帯文より:エリザベス朝における知の巨人ジョン・ディーと錬金術師エドワード・ケリーが水晶球の中に見出したのは、神の遣いか、魔界の使者か? 天使の言語「エノク語」は解読可能なのか? ディーの膨大な手稿を読み解き、余白の書き込みや抹消部分に至るまで丹念に目を通し、さらに同時代の資料を博捜することで明らかにする、驚愕の真相。

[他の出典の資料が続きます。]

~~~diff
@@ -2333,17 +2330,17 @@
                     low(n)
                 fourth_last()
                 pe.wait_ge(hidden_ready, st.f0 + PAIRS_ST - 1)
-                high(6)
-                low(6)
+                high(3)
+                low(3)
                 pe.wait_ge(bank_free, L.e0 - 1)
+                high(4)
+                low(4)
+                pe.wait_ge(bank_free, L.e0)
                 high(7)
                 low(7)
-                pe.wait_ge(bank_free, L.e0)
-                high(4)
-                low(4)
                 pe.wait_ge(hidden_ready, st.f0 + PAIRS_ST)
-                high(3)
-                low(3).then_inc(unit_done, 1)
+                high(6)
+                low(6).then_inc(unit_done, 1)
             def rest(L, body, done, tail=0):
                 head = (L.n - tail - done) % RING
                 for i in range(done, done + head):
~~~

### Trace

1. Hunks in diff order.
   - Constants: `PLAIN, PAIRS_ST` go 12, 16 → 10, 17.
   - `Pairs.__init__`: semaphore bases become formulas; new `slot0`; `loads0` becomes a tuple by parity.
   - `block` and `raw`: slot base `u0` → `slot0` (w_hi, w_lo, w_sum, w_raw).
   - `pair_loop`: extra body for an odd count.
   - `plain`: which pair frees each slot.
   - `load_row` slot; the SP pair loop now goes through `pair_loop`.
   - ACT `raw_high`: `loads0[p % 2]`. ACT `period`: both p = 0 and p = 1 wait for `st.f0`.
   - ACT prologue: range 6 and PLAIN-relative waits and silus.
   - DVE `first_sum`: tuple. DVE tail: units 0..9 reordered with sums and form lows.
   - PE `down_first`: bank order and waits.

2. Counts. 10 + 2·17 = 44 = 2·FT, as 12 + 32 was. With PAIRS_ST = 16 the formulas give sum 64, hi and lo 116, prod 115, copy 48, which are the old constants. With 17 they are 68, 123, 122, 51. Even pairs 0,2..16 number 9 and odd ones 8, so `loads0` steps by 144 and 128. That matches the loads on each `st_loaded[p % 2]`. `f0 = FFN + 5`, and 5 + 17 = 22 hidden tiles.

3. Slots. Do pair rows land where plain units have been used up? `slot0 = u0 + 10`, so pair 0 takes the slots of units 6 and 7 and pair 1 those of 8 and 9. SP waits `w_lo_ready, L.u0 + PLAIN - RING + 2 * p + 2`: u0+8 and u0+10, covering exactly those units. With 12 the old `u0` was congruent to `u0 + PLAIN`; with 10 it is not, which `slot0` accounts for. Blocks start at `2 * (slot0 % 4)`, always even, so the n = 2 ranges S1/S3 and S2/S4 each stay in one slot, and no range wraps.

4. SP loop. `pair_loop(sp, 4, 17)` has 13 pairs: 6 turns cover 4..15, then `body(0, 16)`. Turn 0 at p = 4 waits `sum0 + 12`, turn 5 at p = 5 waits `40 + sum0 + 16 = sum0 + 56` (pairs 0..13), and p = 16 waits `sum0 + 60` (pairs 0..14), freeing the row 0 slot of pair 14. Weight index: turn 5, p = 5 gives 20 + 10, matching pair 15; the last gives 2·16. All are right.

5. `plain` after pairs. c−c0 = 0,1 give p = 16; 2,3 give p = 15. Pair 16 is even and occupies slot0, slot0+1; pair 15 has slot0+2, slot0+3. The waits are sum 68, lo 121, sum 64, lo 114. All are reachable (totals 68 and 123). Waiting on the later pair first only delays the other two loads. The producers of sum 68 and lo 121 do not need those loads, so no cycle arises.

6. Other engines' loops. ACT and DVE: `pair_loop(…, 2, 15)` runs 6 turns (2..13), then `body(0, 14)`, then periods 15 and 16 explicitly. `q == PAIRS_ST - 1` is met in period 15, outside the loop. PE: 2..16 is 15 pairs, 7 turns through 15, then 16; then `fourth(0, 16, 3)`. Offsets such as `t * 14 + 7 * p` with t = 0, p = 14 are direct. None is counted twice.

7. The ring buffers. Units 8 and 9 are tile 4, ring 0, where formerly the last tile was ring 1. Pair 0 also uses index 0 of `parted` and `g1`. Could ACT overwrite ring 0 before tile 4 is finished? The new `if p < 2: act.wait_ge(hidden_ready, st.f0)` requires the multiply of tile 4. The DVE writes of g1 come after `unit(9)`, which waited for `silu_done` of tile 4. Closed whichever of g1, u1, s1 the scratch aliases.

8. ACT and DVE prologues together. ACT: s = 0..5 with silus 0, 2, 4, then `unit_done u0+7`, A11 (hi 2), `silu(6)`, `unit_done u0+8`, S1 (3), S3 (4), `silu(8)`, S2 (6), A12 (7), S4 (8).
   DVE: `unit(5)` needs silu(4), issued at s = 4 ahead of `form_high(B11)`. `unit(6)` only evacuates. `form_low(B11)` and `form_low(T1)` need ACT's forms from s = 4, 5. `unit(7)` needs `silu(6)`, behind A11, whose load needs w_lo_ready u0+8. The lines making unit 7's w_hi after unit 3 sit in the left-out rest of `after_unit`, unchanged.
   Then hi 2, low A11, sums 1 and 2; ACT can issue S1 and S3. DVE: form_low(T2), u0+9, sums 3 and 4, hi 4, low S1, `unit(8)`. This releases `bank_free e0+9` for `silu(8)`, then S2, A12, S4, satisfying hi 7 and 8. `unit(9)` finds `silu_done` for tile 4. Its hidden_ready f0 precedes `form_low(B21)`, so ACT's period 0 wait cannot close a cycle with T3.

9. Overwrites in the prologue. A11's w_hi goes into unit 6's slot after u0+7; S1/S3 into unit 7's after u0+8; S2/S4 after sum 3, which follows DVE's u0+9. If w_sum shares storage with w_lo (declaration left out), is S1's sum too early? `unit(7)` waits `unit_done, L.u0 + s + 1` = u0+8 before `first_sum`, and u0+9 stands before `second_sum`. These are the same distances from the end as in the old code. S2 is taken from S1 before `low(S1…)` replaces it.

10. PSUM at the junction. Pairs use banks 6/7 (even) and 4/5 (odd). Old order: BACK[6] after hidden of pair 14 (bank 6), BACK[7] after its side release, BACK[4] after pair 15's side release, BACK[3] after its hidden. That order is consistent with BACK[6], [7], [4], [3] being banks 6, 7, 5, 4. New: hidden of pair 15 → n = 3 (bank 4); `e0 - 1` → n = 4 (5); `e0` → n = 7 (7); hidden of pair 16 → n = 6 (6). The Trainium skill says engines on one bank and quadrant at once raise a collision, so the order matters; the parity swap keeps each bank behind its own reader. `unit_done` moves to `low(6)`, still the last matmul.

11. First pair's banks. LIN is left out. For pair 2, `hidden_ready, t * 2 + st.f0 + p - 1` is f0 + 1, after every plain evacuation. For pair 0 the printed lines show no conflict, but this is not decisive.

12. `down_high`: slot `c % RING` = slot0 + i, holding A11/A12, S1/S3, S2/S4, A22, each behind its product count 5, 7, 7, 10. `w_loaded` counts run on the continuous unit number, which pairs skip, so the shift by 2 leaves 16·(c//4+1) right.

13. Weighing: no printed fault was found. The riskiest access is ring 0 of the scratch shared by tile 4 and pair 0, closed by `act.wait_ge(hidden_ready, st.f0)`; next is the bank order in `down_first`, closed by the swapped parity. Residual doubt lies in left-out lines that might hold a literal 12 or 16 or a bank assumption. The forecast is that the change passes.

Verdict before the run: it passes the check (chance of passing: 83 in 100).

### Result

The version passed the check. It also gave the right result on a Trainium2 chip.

自序(iv頁)より:本書は、ジョン・ディーのもっぱら後半生に焦点を絞り、彼の密接な協力者であったエドワード・ケリー、そしてふたりの許を訪れた精霊たちとともに繰り広げられた奇怪な劇のあらましを描き出そうとする試みにすぎない。/それはおそらく神秘、崇高、悲惨、滑稽、不条理、不気味さがないまざったものとなるだろう。読者の心のなかに、ディー、ケリー、精霊たちの姿が、一篇の仄暗い幻燈劇のごとく浮かびあがってくれさえすれば、わたしのささやかな望みはかなえられよう。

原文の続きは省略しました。